In whom also ye are circumcised,.... This is said to prevent an objection that might be made to the perfection of these Gentile believers, because they were not circumcised; for the Jews thought that perfection lay in circumcision, at least that there could be no perfection without it:

"great is circumcision (say they (x)), for notwithstanding all the commands which Abraham our father did, he was not called perfect until he was circumcised; as it is written, Genesis 17:1; "walk before me, and be thou perfect:"

which objection the apostle anticipates, by observing, that they were circumcised in Christ their head, who is made unto them sanctification; and by him as the meritorious and efficient cause of their regeneration and conversion, or internal circumcision, the antitype and perfection of circumcision in the flesh; for the former, and not the latter, is here meant: these believers were circumcised in Christ, or by him; not with external circumcision, which was peculiar to the Jews, the natural seed of Abraham, prefigured Christ, and had its accomplishment in him, the body and substance of all the shadows of the ceremonial law; and so was now nothing, either to Jew or Gentile: as for the Gentiles, they never were obliged unto it; and as for the Jews, it was an insupportable yoke to them, binding them to keep the whole law of Moses, which they could not do, and so it made nothing perfect; but Christ the substance of that, and the end of the whole law, has, the head of the body the church, in whom all the members of it are complete, and are circumcised:

with the circumcision made without hands: which is that of the heart, in the spirit; every man, though he may be circumcised in the flesh, is uncircumcised in heart, until he is circumcised by Christ and his Spirit; which is done, when he is pricked to the heart, and thoroughly convinced of sin, and the exceeding sinfulness of it; when the callousness and hardness of his heart is taken off and removed, and the iniquity of it is, laid open, the plague and corruption in it discerned, and all made naked and bare to the sinner's view; and when he is in pain on account of it, is broken and groans under a sense of it, and is filled with shame for it, and loathing and abhorrence of it: now this is effected not "by the hand of man", as the Ethiopic version reads it, as outward circumcision was; this is not done by any creature whatever; not by angels, who rejoice at the repentance of sinners, but cannot produce it; nor by ministers of the Gospel, who at most are but instruments of regeneration and conversion; nor by men themselves; this is not by might or power of man, by the strength of his free will, but by the Spirit of God: for though men are sometimes exhorted to circumcise themselves, as in Deuteronomy 10:16, in order to convince them of the corruption of their nature, and the need they stand in of spiritual circumcision; yet whereas there is an utter disability in them to effect it, and they need the power and grace of God for that purpose, the Lord has graciously promised his people to do it himself for them, Deuteronomy 30:6; so that this circumcision is in the name sense made without hands, as the human nature of Christ is said to be a tabernacle not made with hands, that, is of men, but of God, being what God has pitched, and not man; and it stands opposed to circumcision in the flesh, which was made with hands, Ephesians 2:11; and by some instrument, as a sharp knife or stone:

in putting off the body of the sins of the flesh.

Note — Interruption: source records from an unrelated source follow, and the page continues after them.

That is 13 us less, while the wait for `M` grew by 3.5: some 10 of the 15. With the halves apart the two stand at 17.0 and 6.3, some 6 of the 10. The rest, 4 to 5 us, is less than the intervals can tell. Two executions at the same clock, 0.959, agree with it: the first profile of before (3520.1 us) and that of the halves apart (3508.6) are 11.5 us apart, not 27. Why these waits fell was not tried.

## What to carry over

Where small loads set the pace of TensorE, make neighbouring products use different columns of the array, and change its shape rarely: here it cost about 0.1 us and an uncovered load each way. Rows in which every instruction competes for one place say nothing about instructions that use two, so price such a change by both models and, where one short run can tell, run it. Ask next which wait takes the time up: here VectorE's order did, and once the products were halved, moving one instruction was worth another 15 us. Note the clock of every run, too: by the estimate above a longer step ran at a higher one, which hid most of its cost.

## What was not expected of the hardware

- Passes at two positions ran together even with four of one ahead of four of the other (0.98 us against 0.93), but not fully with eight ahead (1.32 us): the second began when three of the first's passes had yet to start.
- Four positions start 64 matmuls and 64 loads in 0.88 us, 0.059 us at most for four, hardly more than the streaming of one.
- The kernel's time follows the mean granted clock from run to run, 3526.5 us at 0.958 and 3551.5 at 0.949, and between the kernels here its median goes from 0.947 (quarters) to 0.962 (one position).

The Vulgate Latin version leaves out the word "sins", and so the Alexandrian copy and some others; and the Syriac version the word "body": by "the flesh" is meant corrupt nature, which is born of the flesh, and propagated in a carnal way, and is the source and spring of all sin; by "the sins" of it are intended the works of the flesh, the inward motions of sin in the members, and the outward actions of it: these are said to be a "body", because sin consists of various parts and members, as a body does; and these united together, and which receive frequent and daily additions; and which are committed and yielded to by the members of the natural body; and which body and bulk of sins arising from the corruption of nature are compared to a garment, and a very filthy one it is; in the putting off of which lies spiritual circumcision: this is done several ways; partly by Christ's wrapping himself in the sins of his people, bearing them in his body, and becoming a sacrifice for them, whereby the old man was crucified, and the body of sin destroyed; and by an application of his blood, righteousness, and sacrifice, to the consciences of his people, whereby their iniquities are caused to pass from them, and they are clothed with change of raiment; and by the power of his Spirit, laying sin under the restraints of grace, not suffering it to have dominion, but causing grace to reign through righteousness; and by the saints themselves, under the influence of grace, who put off the old man with his deeds, according to the former conversation:

by the circumcision of Christ; not that with which Christ was circumcised at eight days old, that he might appear to be truly man, and a son of Abraham, and under the law, and to fulfil all the righteousness of it, but that which he by his Spirit is the author of, and what is before expressed,

(x) Misn. Nedarim, c. 3. sect. 11.

{9} In whom also ye are circumcised with the circumcision made without hands, in putting off the {p} body of the sins of the flesh by the circumcision of Christ:

(9) Now he deals precisely against the third type, that is to say, against those who urged the Jewish religion: and first of all, he denies that we have need of the circumcision of the flesh, seeing that without it we are circumcised within, by the power of Christ.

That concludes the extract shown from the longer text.